Our attempts to reduce understanding to something other than understanding are systematically undermined by this line of philosophical inquiry. Saul Kripke, in his study of this style of argumentation in Wittgenstein's work suggests that it is a novel new form of skepticism. I would argue that it is neither a form of skepticism nor new.

First, it is not a form of skepticism because it does not deny the reality of the phenomenon it analyzes. Memory and understanding exist. We remember and understand all the time. Likewise, our ability to follow rules is also not being challenged. The point being made is that understanding epistemologically presupposes our capacity to follow rules, rather than the reverse. Rule following is possible on the basis of prior understanding, but understanding is not built up out of and does not itself emerge from the following of rules.

Secondly, Wittgenstein's argument is not new. Fundamentally, it is Kantian in form. Understanding is an existential, transcendental (in the Kantian sense of this word) condition of the possibility of any world existing for human beings. Understanding is transcendent. But as such it is ontologically prior to that world. It is what is always already the case. The world does not come first (meaning ontologically "first", not temporally first) and then understanding gets built up out of some configuration of objects or events. Rather, understanding comes first and the world is built up out of it.

This view seems at first strange and novel, but it is not new. It is central to the philosophy of Martin Heidegger, writing his major work a few decades prior to the publication of the Philosophical Investigations, who calls this transcendental understanding lichtung, a German word referring to the light that enters a forest clearing. For Heidegger the presence of the lichtung is an existential precondition of there being a world, and it is primordially coordinated with the essential nature of human existence. But the lichtung presupposes any world. It is not itself an object appearing within that world. Furthermore, since human existing, or 'Dasein' to use Heidegger's technical term, is an expression of lichtung it means that human essence is also transcendent. It cannot be reduced to an object or set of objects appearing in a world. It is these considerations led Heidegger to declare:

"… Human existing in its essential ground is never just an object … on the contrary, it is not something which can be objectified at all under any circumstances."

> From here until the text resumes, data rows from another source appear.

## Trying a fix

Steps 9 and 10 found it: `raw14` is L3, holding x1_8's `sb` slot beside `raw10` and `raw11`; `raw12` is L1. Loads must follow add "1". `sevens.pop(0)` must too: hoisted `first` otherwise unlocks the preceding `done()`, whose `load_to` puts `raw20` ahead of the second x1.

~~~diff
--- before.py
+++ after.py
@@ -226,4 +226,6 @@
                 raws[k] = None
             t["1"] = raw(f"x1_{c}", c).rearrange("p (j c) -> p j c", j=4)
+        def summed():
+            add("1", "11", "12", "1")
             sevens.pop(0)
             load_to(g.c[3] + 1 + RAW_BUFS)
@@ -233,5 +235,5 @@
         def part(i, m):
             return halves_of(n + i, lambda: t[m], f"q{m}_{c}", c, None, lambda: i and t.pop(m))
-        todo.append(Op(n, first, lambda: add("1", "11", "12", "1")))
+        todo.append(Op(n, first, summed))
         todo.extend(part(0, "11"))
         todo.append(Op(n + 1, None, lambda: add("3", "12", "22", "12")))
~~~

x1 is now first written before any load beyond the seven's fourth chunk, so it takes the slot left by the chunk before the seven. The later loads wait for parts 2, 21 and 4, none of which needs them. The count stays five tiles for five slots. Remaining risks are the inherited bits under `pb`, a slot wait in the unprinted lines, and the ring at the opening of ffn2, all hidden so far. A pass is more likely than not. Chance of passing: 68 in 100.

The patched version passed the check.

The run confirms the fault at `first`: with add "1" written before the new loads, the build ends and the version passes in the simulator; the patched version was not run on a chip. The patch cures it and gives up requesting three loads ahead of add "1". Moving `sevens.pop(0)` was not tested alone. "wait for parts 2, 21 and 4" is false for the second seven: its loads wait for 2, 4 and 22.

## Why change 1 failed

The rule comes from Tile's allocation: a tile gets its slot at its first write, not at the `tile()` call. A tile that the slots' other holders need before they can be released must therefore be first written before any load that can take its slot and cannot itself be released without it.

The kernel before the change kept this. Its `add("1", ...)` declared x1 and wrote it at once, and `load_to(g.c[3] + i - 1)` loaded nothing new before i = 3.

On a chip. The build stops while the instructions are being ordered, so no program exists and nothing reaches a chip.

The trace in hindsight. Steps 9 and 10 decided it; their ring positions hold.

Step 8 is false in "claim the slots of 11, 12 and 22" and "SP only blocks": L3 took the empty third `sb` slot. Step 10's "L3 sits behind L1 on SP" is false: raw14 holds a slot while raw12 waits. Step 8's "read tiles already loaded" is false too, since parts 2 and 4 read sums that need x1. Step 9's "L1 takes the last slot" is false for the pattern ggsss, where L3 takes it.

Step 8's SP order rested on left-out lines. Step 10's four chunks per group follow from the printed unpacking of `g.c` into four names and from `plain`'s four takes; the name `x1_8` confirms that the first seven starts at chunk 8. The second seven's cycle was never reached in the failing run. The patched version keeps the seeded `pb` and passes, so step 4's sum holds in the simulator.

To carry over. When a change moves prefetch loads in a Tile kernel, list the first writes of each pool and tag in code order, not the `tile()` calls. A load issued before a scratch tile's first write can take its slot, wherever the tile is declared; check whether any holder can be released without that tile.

This approach towards human understanding has some interesting implications. It defeats any reductionistic account of the phenomenon, such as the "mind is a computer" model, or any similar approach. In doing so, however, it delimits boundaries on our inquiries into the fundamental nature of understanding, therefore indeed of human nature itself. It appears there can be no real fundamental answer to the question "what is understanding". We can describe it but we can never explain it. Nevertheless, Wittgenstein's account of understanding it is also a fully naturalized story, describing meaning in terms of human activity in the world, rather then in terms of a purely mental or metaphysical meaningfulness that must apply or connect itself to the world from outside it. By instead providing a model of understanding that bypasses traditional philosophical dichotomies, Wittgenstein's approach can be considered a form of non-dualism.


Heidegger, Martin, Zolikon Seminars, Northwestern University Press, Evanston, Illinois, 2001, pgs. 3-4.

Heidegger, Martin, Being and Time, Harper and Row, New York, New York, 1962, pg. 51.

Wittgenstein, Ludwig, Philosophical Investigations, The Macmillan Company, New York, New York, 1958, pg. 38.

Kripke, Saul, Wittgenstein on Rules and Private Language, Harvard University Press, Cambridge, Massachusetts, 1982.